This post is a part of Nicole Carman’s mental health-related holiday post series, “Taking Care of your Mental Health during the Holiday Season.” It was written and contributed to this post series by Jeremy Emery, who is a mental health advocate I have gotten to know on Twitter.
To see the post line-up for the previous and remaining posts in this series, please visit this page on Nicole’s blog, Navigating Darkness. If you enjoy this post, please comment and consider sharing it on social media!
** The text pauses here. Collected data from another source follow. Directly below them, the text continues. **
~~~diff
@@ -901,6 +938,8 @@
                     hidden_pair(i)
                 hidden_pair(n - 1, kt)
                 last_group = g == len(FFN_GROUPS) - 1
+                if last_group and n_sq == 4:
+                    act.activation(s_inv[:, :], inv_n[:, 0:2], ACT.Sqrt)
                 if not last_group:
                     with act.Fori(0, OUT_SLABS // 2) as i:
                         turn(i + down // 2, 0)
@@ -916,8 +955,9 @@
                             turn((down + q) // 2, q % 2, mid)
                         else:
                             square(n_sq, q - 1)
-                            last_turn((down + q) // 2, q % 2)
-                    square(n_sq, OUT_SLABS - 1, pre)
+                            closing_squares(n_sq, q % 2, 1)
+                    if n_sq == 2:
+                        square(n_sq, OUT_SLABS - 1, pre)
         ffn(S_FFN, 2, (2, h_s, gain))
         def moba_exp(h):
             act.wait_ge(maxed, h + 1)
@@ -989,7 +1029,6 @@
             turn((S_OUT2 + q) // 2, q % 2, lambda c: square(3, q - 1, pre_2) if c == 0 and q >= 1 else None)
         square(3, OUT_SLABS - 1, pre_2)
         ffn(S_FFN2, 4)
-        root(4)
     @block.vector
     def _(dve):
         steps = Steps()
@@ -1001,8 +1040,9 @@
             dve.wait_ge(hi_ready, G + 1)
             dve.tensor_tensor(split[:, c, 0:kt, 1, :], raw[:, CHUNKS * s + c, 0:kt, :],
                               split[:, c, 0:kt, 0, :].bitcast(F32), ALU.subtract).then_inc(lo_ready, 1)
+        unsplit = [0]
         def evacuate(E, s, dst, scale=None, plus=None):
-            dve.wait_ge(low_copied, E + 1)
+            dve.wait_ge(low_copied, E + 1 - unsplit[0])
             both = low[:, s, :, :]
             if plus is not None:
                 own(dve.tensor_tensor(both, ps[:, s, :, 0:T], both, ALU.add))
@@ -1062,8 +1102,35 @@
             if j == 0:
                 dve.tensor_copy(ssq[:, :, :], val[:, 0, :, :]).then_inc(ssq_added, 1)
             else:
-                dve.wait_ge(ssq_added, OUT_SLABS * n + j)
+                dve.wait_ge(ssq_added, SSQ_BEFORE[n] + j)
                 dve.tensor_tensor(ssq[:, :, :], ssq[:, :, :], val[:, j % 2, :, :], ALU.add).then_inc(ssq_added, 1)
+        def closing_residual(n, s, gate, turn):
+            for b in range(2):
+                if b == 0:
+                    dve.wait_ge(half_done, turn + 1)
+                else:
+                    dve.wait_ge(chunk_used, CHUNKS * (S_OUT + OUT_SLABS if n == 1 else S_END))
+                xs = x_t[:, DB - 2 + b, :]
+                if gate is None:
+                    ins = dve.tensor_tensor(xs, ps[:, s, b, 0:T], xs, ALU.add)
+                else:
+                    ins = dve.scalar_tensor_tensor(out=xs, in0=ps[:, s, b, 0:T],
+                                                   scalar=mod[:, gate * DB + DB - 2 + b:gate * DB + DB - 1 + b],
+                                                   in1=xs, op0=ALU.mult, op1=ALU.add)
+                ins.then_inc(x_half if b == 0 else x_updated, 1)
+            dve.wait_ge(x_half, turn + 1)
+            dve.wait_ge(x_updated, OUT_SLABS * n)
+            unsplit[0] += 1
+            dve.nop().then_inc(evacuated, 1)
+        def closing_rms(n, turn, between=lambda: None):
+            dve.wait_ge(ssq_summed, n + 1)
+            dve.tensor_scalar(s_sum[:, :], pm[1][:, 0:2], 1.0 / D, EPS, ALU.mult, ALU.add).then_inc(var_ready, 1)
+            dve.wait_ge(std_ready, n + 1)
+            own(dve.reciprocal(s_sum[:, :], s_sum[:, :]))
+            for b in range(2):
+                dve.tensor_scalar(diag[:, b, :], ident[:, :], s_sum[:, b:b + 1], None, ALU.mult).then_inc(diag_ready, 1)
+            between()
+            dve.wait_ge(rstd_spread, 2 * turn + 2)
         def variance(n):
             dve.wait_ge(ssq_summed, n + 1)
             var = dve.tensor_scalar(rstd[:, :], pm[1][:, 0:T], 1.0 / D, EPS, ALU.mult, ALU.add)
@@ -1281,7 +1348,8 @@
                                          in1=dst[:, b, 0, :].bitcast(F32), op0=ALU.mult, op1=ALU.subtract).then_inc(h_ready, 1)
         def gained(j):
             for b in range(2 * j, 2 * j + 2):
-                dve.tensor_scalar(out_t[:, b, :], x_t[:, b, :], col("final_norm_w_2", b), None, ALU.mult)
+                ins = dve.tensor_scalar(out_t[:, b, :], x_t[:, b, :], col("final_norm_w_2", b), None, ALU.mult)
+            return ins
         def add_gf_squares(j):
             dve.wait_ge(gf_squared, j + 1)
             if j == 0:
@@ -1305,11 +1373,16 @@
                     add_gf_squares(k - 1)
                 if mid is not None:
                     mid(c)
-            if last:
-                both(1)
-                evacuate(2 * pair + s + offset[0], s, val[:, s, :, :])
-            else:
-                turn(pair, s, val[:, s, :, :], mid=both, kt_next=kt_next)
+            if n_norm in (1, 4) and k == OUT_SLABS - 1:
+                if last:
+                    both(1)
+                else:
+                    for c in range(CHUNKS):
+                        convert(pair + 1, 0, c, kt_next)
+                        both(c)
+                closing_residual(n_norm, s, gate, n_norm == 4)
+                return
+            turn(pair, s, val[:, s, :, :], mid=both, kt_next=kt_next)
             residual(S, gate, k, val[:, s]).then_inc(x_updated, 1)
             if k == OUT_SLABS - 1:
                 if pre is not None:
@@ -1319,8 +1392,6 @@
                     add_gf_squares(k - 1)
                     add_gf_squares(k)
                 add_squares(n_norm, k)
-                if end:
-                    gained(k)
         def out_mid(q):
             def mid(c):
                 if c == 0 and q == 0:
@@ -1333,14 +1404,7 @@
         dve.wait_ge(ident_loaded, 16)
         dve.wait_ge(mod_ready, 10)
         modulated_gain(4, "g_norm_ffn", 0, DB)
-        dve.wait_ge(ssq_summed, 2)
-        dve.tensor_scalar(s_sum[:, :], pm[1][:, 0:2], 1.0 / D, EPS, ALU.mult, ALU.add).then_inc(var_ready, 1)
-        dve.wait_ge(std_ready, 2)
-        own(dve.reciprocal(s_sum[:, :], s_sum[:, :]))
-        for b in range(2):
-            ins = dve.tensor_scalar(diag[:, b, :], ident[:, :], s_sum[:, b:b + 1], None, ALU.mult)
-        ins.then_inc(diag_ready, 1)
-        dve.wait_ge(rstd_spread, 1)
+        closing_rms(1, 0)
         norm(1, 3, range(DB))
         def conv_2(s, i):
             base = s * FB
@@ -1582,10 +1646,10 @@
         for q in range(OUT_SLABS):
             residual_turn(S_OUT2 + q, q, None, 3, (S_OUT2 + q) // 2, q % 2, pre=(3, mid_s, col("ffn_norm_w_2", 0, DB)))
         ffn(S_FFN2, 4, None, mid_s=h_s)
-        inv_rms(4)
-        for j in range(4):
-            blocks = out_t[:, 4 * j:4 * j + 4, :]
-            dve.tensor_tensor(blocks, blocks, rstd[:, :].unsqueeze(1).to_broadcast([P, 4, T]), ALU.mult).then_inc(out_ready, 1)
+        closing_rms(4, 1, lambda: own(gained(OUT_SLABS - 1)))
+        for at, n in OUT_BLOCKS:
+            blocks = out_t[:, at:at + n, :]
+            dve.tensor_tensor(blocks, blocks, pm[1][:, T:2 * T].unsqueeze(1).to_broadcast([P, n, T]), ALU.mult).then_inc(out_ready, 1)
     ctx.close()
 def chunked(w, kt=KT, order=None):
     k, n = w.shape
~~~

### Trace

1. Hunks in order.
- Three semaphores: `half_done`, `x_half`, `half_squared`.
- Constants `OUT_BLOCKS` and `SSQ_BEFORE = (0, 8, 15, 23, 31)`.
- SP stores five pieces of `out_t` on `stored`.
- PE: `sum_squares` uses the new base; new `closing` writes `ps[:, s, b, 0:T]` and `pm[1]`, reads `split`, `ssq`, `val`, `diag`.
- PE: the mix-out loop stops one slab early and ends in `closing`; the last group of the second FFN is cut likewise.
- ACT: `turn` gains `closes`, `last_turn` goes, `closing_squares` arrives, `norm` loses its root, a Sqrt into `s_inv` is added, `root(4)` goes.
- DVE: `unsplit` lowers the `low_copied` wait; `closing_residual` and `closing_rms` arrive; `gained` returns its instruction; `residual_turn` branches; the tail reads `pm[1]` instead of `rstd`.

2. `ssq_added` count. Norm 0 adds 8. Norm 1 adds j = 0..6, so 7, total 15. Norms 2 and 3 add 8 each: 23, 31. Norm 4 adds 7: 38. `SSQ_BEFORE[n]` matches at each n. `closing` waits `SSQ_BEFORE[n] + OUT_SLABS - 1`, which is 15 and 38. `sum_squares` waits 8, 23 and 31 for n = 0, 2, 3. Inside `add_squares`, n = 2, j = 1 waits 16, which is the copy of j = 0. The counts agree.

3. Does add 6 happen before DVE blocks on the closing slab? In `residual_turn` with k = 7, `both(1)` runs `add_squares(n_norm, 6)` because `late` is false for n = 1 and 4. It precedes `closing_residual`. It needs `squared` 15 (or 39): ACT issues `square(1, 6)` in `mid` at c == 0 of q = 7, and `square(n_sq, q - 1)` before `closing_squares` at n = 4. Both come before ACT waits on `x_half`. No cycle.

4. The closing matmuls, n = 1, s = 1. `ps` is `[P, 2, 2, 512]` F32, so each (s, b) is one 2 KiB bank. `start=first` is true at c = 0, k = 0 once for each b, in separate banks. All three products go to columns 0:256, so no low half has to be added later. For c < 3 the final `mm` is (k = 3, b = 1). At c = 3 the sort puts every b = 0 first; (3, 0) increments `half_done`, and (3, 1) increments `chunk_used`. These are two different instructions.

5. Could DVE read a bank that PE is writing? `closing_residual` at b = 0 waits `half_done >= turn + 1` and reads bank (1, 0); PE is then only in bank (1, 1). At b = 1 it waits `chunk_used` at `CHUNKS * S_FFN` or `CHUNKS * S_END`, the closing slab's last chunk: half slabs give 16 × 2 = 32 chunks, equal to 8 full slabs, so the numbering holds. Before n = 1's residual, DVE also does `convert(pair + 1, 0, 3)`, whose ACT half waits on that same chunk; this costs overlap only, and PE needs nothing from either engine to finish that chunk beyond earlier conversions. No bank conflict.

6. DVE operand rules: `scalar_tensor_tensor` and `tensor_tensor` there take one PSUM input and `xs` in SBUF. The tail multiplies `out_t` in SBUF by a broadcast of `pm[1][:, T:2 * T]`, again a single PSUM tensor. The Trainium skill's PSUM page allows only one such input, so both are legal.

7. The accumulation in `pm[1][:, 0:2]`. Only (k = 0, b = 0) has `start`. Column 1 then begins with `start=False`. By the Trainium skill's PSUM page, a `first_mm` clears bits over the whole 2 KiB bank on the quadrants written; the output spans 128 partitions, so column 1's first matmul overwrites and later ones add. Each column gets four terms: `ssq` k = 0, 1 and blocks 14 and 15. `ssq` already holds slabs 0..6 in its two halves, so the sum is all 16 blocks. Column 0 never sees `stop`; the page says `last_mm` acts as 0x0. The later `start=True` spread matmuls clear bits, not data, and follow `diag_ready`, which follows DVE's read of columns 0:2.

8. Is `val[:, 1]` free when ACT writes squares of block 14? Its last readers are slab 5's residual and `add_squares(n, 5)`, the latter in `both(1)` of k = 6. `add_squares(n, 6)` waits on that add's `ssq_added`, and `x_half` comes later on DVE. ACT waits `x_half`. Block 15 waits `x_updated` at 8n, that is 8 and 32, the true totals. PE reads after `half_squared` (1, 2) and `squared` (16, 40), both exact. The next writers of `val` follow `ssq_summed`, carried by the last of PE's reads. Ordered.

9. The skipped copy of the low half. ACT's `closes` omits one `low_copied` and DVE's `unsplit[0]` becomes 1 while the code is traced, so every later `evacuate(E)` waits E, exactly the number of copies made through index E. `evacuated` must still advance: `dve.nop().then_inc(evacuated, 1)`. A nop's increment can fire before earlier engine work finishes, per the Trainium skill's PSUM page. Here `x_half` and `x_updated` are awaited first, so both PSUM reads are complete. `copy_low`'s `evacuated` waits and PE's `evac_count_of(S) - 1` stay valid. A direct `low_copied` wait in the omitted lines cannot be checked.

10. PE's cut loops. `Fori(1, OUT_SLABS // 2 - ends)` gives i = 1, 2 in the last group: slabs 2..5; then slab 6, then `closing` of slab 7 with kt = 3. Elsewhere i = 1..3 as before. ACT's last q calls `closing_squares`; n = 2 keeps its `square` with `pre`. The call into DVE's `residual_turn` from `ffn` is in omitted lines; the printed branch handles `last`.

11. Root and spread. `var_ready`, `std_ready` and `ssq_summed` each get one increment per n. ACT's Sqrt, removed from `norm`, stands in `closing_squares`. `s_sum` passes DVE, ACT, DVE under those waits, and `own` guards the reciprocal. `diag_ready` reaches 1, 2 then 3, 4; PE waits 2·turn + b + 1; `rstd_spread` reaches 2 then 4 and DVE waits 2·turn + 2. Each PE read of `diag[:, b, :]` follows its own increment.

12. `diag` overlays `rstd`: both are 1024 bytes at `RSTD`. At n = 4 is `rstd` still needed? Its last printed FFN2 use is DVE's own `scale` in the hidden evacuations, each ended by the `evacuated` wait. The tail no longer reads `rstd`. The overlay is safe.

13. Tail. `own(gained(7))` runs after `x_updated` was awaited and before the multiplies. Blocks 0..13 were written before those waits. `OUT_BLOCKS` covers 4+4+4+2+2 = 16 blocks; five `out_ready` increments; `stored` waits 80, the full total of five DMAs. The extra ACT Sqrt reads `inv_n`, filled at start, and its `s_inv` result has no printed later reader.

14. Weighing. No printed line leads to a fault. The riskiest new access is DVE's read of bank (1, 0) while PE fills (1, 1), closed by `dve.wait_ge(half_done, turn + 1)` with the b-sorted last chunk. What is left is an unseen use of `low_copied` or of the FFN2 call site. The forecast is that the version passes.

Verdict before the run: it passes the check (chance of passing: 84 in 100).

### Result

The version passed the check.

What can I say about Christmas that you don’t already know? The cheesy Christmas specials, food, and of course family traditions. But those of us who have a mental health diagnosis see this time of year differently.
Financial stress. Situational and environmental triggers. Anxiety and depression. This is the time of the year when the suicide rate rises. While others see hope, we see our own darkness.
But how do we cope with the myriad of emotions that flood our minds? It isn’t easy. For most of us, we want to isolate ourselves. We’re obligated to join in. So we mask our pain. There isn’t an easy fix to what we go through. But there’s always hope.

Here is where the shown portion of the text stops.